To understand how this works in practice, let’s delve into the core idea. Standard floating-point matrix multiplication involves two matrices with 16-bit or 32-bit numbers. These are multiplied and summed, requiring high memory bandwidth and computational power. Quantization converts these values to 8-bit integers before multiplication. The multiplication is performed in integer space, and results are then dequantized—converted back to floating-point—for further processing.

Quantization involves scaling and offset values to preserve the range and distribution of the original data. In bitsandbytes, quantization is dynamically applied per layer, with scales learned during training if necessary, ensuring the model maintains accuracy despite reduced precision.

Different modes of 8-bit quantization exist: symmetric, asymmetric, static, and dynamic. Bitsandbytes focuses on techniques that optimize transformers, especially scenarios where matrix weights can be pre-quantized and stored in 8-bit form. During inference, this means loading pre-quantized weights and performing matrix multiplication directly in 8-bit. For training, 8-bit optimizers track gradients and weight updates in compressed form.

A notable feature of bitsandbytes is its ability to selectively quantize parts of the model. For instance, you might load attention layers in 8-bit while maintaining full precision for the output layer. This flexibility allows control over the balance between performance and resource savings.

Applying It in Code: Loading a Model in 8-bit

To load a popular transformer model, such as LLaMA or BLOOM, using Hugging Face in 8-bit, follow these steps. First, ensure you have the required libraries:

pip install transformers accelerate bitsandbytes

Then, you can use the following pattern in your code:

from transformers import AutoModelForCausalLM, AutoTokenizer
import torch

model_name = "bigscience/bloom-1b1"
model = AutoModelForCausalLM.from_pretrained(
    model_name,
    load_in_8bit=True,
    device_map="auto"
)

tokenizer = AutoTokenizer.from_pretrained(model_name)
inputs = tokenizer("What's the capital of France?", return_tensors="pt").to(model.device)
outputs = model.generate(**inputs)
print(tokenizer.decode(outputs[0], skip_special_tokens=True))
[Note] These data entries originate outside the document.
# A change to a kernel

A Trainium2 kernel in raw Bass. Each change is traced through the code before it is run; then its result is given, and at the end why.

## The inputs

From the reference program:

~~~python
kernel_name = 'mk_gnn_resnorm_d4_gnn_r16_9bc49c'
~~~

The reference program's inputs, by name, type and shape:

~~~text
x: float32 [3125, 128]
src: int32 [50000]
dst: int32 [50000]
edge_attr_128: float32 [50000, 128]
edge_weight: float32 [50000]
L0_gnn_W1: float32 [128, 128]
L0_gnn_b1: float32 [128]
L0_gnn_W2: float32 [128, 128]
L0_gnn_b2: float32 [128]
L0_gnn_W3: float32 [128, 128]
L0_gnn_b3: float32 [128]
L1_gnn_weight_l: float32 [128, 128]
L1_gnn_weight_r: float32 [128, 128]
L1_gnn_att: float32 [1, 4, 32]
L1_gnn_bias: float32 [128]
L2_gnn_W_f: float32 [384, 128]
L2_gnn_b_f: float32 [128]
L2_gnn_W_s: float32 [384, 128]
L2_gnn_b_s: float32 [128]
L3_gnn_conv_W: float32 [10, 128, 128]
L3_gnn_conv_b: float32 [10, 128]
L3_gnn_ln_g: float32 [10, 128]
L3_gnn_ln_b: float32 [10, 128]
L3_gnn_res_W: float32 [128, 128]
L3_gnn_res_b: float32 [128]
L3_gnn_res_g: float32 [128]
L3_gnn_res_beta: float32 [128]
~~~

Here, load_in_8bit=True enables bitsandbytes integration, loading the model in 8-bit precision, which drastically reduces memory usage. device_map="auto" utilizes Accelerate to distribute the model across available devices, whether one or multiple GPUs.
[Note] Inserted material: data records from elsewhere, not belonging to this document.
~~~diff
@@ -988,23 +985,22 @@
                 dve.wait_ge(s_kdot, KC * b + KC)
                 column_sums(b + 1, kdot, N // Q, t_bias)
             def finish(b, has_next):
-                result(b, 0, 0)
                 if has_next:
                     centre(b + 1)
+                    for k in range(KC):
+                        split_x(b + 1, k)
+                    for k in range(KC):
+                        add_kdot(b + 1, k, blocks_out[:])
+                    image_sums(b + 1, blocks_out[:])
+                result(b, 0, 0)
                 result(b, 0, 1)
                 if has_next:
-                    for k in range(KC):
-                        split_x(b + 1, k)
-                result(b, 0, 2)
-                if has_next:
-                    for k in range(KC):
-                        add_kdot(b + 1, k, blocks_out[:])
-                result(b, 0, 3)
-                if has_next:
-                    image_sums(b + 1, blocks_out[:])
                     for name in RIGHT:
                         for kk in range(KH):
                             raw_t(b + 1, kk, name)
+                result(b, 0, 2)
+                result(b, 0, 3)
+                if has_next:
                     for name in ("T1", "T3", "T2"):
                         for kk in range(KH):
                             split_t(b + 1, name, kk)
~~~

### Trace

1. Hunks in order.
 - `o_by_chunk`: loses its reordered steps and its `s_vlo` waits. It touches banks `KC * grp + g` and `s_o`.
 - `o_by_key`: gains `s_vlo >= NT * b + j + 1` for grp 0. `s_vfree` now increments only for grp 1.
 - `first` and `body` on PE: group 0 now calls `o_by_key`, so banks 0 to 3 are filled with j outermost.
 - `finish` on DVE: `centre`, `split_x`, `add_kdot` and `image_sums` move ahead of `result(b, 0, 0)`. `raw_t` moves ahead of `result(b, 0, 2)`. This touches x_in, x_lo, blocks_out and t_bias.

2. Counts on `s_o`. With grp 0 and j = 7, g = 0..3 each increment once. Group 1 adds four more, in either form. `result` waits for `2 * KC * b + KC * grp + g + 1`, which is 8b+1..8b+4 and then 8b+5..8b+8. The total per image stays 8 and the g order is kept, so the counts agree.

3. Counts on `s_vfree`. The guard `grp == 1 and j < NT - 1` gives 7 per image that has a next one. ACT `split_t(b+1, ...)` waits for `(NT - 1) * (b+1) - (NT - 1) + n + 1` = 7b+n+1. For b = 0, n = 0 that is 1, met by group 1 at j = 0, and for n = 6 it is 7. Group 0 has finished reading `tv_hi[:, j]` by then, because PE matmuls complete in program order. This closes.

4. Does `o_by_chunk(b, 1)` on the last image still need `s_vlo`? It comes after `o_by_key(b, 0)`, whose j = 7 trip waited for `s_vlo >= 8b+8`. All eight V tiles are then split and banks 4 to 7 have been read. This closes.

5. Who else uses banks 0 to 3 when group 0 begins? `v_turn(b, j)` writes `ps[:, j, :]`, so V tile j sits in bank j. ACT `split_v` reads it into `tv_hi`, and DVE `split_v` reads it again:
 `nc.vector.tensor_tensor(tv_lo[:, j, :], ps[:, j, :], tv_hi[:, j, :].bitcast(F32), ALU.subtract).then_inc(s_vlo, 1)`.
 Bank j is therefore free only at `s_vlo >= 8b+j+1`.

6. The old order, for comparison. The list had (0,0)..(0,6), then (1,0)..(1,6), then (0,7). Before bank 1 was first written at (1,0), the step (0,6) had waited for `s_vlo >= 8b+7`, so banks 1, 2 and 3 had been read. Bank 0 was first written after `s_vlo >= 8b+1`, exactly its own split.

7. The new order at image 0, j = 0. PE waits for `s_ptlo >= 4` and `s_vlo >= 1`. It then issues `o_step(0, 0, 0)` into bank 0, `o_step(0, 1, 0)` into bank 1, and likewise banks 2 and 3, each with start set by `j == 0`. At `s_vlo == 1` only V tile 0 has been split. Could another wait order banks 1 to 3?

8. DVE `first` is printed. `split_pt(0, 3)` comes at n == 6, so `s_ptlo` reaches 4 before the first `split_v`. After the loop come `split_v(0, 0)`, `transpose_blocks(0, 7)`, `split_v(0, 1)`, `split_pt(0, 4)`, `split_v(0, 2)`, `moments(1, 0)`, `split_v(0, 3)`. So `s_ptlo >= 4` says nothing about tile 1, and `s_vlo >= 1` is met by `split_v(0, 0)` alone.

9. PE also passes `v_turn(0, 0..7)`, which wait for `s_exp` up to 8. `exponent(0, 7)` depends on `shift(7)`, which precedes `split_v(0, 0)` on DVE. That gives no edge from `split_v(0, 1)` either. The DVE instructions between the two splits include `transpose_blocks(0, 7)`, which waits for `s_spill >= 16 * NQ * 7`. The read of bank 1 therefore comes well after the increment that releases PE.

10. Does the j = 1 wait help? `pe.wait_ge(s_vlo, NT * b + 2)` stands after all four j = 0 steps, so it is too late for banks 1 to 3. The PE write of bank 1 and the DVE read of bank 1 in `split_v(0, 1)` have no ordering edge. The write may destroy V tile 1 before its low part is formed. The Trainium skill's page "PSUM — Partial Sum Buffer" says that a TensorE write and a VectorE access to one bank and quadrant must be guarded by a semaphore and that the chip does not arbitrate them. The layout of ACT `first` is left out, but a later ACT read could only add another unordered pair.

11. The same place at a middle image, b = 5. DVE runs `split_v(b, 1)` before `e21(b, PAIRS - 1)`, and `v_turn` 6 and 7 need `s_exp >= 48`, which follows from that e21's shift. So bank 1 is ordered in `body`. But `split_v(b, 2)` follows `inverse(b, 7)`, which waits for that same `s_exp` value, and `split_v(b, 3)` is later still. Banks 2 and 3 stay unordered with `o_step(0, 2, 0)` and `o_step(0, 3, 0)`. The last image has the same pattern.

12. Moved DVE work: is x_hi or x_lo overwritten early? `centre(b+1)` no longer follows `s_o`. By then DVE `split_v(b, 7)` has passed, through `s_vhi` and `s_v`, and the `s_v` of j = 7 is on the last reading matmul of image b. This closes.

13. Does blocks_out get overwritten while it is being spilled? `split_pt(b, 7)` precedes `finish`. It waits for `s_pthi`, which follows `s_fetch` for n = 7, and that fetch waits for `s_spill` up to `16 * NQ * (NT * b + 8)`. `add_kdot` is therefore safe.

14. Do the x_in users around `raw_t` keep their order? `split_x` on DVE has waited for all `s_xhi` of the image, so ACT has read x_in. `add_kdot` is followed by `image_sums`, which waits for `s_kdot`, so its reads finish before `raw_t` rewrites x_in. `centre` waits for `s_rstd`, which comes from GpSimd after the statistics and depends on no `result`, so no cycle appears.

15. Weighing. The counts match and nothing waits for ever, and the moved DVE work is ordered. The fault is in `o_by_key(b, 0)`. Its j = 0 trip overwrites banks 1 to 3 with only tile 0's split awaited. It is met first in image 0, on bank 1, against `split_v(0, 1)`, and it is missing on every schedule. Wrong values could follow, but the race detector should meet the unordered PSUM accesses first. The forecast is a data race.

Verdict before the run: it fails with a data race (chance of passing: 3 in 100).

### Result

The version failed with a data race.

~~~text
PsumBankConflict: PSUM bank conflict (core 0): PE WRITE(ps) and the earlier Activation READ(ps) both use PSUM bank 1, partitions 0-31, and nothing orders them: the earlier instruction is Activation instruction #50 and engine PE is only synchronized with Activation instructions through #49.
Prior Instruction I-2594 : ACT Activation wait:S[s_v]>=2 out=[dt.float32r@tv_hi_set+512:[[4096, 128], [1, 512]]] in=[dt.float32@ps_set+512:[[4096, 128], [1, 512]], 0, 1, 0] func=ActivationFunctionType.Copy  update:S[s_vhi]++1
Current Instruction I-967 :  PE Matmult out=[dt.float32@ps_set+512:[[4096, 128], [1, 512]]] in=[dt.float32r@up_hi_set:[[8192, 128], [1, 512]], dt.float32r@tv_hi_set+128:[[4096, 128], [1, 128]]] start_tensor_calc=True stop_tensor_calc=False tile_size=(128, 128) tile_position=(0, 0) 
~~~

This example demonstrates the ease of adopting 8-bit inference without extensive code modifications or dealing with low-level details. It enables running billion-parameter models on a single GPU with as little as 16 GB of memory.

For training with 8-bit optimizers, use similar patterns with Trainer or custom training loops, referencing the 8-bit optimizers provided by bitsandbytes. The training process remains familiar but with enhanced efficiency and reduced memory overhead.

Conclusion

8-bit matrix multiplication, combined with bitsandbytes, Hugging Face Transformers, and Accelerate, simplifies the efficient operation of large transformer models. It significantly reduces memory and computational demands while maintaining performance. This approach empowers developers to utilize powerful models on more modest hardware. If you’re working with transformers, exploring 8-bit precision could help you scale more effectively while keeping costs and hardware requirements low—it’s a practical and surprisingly effective strategy.